[AIM OF THE TASK]: The reply must return each line of the data exactly.

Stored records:

►

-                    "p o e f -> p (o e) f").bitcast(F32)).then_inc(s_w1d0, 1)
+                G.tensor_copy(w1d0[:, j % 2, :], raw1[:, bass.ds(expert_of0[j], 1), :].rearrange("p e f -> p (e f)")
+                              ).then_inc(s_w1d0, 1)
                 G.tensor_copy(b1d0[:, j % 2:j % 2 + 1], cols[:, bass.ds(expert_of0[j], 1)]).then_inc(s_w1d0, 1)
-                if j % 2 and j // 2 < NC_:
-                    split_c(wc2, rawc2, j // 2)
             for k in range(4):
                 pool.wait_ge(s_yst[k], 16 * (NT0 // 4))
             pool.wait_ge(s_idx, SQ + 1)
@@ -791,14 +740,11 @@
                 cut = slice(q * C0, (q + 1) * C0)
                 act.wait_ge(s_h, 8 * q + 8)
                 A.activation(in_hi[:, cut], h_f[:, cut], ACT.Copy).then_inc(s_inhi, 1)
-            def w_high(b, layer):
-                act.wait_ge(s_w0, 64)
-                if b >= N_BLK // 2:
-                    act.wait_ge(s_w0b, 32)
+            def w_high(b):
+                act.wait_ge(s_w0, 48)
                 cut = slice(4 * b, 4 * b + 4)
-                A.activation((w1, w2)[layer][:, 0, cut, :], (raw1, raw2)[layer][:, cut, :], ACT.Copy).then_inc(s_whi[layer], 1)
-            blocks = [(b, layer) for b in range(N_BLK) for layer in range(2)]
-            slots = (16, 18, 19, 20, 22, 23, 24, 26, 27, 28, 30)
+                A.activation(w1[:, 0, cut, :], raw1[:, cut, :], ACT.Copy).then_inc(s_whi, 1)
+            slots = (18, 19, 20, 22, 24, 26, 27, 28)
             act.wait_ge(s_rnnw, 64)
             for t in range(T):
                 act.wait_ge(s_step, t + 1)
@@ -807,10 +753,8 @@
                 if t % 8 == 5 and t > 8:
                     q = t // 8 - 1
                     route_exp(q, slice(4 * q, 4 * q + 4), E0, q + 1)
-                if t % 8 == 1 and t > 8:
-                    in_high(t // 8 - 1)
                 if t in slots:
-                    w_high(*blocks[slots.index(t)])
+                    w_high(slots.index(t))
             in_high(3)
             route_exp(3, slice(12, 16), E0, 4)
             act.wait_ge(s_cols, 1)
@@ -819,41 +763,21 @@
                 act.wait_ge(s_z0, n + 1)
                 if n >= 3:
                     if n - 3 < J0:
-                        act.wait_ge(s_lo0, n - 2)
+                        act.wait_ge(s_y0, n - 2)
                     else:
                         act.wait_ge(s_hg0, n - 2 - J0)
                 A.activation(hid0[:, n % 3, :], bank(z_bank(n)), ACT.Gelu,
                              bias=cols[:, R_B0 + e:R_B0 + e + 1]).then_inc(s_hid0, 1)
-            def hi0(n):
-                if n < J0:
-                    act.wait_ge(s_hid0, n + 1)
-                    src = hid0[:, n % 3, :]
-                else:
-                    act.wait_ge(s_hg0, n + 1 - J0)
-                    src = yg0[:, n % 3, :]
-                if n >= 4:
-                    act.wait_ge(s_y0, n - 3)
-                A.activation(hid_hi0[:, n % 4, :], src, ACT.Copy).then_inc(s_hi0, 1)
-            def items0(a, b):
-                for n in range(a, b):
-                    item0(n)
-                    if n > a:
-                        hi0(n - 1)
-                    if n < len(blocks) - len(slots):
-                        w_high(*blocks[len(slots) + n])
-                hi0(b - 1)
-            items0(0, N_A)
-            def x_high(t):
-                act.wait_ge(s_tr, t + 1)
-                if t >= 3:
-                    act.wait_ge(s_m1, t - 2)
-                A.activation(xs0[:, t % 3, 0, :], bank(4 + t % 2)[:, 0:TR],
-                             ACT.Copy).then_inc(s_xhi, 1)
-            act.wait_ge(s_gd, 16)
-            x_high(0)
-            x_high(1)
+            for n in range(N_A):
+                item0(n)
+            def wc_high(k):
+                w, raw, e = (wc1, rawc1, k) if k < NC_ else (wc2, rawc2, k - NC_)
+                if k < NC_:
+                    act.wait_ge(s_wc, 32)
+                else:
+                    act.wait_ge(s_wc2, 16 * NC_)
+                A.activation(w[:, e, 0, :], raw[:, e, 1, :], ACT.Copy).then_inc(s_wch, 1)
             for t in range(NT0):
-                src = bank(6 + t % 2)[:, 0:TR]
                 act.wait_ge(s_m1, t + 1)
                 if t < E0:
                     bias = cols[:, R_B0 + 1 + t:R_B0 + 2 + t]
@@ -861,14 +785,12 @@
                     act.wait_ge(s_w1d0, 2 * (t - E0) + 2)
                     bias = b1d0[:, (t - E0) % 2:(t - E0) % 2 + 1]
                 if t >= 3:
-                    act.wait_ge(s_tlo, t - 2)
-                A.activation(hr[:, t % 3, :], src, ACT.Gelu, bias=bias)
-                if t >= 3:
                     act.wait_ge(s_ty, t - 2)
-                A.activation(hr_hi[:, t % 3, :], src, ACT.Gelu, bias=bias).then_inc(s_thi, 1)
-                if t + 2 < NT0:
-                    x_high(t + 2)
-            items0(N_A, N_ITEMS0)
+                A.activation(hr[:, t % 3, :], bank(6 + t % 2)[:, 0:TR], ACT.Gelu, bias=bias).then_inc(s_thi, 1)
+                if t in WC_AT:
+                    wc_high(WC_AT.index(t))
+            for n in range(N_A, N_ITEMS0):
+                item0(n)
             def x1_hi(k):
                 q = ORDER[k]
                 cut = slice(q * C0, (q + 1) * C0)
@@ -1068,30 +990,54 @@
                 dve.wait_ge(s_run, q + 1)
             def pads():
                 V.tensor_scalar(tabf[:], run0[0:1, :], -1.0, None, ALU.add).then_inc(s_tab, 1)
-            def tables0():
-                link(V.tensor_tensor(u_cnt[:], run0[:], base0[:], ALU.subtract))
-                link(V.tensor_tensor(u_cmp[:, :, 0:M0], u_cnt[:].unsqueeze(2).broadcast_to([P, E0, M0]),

◄

[RESULT OF THE TASK]:
-                    "p o e f -> p (o e) f").bitcast(F32)).then_inc(s_w1d0, 1)
+                G.tensor_copy(w1d0[:, j % 2, :], raw1[:, bass.ds(expert_of0[j], 1), :].rearrange("p e f -> p (e f)")
+                              ).then_inc(s_w1d0, 1)
                 G.tensor_copy(b1d0[:, j % 2:j % 2 + 1], cols[:, bass.ds(expert_of0[j], 1)]).then_inc(s_w1d0, 1)
-                if j % 2 and j // 2 < NC_:
-                    split_c(wc2, rawc2, j // 2)
             for k in range(4):
                 pool.wait_ge(s_yst[k], 16 * (NT0 // 4))
             pool.wait_ge(s_idx, SQ + 1)
@@ -791,14 +740,11 @@
                 cut = slice(q * C0, (q + 1) * C0)
                 act.wait_ge(s_h, 8 * q + 8)
                 A.activation(in_hi[:, cut], h_f[:, cut], ACT.Copy).then_inc(s_inhi, 1)
-            def w_high(b, layer):
-                act.wait_ge(s_w0, 64)
-                if b >= N_BLK // 2:
-                    act.wait_ge(s_w0b, 32)
+            def w_high(b):
+                act.wait_ge(s_w0, 48)
                 cut = slice(4 * b, 4 * b + 4)
-                A.activation((w1, w2)[layer][:, 0, cut, :], (raw1, raw2)[layer][:, cut, :], ACT.Copy).then_inc(s_whi[layer], 1)
-            blocks = [(b, layer) for b in range(N_BLK) for layer in range(2)]
-            slots = (16, 18, 19, 20, 22, 23, 24, 26, 27, 28, 30)
+                A.activation(w1[:, 0, cut, :], raw1[:, cut, :], ACT.Copy).then_inc(s_whi, 1)
+            slots = (18, 19, 20, 22, 24, 26, 27, 28)
             act.wait_ge(s_rnnw, 64)
             for t in range(T):
                 act.wait_ge(s_step, t + 1)
@@ -807,10 +753,8 @@
                 if t % 8 == 5 and t > 8:
                     q = t // 8 - 1
                     route_exp(q, slice(4 * q, 4 * q + 4), E0, q + 1)
-                if t % 8 == 1 and t > 8:
-                    in_high(t // 8 - 1)
                 if t in slots:
-                    w_high(*blocks[slots.index(t)])
+                    w_high(slots.index(t))
             in_high(3)
             route_exp(3, slice(12, 16), E0, 4)
             act.wait_ge(s_cols, 1)
@@ -819,41 +763,21 @@
                 act.wait_ge(s_z0, n + 1)
                 if n >= 3:
                     if n - 3 < J0:
-                        act.wait_ge(s_lo0, n - 2)
+                        act.wait_ge(s_y0, n - 2)
                     else:
                         act.wait_ge(s_hg0, n - 2 - J0)
                 A.activation(hid0[:, n % 3, :], bank(z_bank(n)), ACT.Gelu,
                              bias=cols[:, R_B0 + e:R_B0 + e + 1]).then_inc(s_hid0, 1)
-            def hi0(n):
-                if n < J0:
-                    act.wait_ge(s_hid0, n + 1)
-                    src = hid0[:, n % 3, :]
-                else:
-                    act.wait_ge(s_hg0, n + 1 - J0)
-                    src = yg0[:, n % 3, :]
-                if n >= 4:
-                    act.wait_ge(s_y0, n - 3)
-                A.activation(hid_hi0[:, n % 4, :], src, ACT.Copy).then_inc(s_hi0, 1)
-            def items0(a, b):
-                for n in range(a, b):
-                    item0(n)
-                    if n > a:
-                        hi0(n - 1)
-                    if n < len(blocks) - len(slots):
-                        w_high(*blocks[len(slots) + n])
-                hi0(b - 1)
-            items0(0, N_A)
-            def x_high(t):
-                act.wait_ge(s_tr, t + 1)
-                if t >= 3:
-                    act.wait_ge(s_m1, t - 2)
-                A.activation(xs0[:, t % 3, 0, :], bank(4 + t % 2)[:, 0:TR],
-                             ACT.Copy).then_inc(s_xhi, 1)
-            act.wait_ge(s_gd, 16)
-            x_high(0)
-            x_high(1)
+            for n in range(N_A):
+                item0(n)
+            def wc_high(k):
+                w, raw, e = (wc1, rawc1, k) if k < NC_ else (wc2, rawc2, k - NC_)
+                if k < NC_:
+                    act.wait_ge(s_wc, 32)
+                else:
+                    act.wait_ge(s_wc2, 16 * NC_)
+                A.activation(w[:, e, 0, :], raw[:, e, 1, :], ACT.Copy).then_inc(s_wch, 1)
             for t in range(NT0):
-                src = bank(6 + t % 2)[:, 0:TR]
                 act.wait_ge(s_m1, t + 1)
                 if t < E0:
                     bias = cols[:, R_B0 + 1 + t:R_B0 + 2 + t]
@@ -861,14 +785,12 @@
                     act.wait_ge(s_w1d0, 2 * (t - E0) + 2)
                     bias = b1d0[:, (t - E0) % 2:(t - E0) % 2 + 1]
                 if t >= 3:
-                    act.wait_ge(s_tlo, t - 2)
-                A.activation(hr[:, t % 3, :], src, ACT.Gelu, bias=bias)
-                if t >= 3:
                     act.wait_ge(s_ty, t - 2)
-                A.activation(hr_hi[:, t % 3, :], src, ACT.Gelu, bias=bias).then_inc(s_thi, 1)
-                if t + 2 < NT0:
-                    x_high(t + 2)
-            items0(N_A, N_ITEMS0)
+                A.activation(hr[:, t % 3, :], bank(6 + t % 2)[:, 0:TR], ACT.Gelu, bias=bias).then_inc(s_thi, 1)
+                if t in WC_AT:
+                    wc_high(WC_AT.index(t))
+            for n in range(N_A, N_ITEMS0):
+                item0(n)
             def x1_hi(k):
                 q = ORDER[k]
                 cut = slice(q * C0, (q + 1) * C0)
@@ -1068,30 +990,54 @@
                 dve.wait_ge(s_run, q + 1)
             def pads():
                 V.tensor_scalar(tabf[:], run0[0:1, :], -1.0, None, ALU.add).then_inc(s_tab, 1)
-            def tables0():
-                link(V.tensor_tensor(u_cnt[:], run0[:], base0[:], ALU.subtract))
-                link(V.tensor_tensor(u_cmp[:, :, 0:M0], u_cnt[:].unsqueeze(2).broadcast_to([P, E0, M0]),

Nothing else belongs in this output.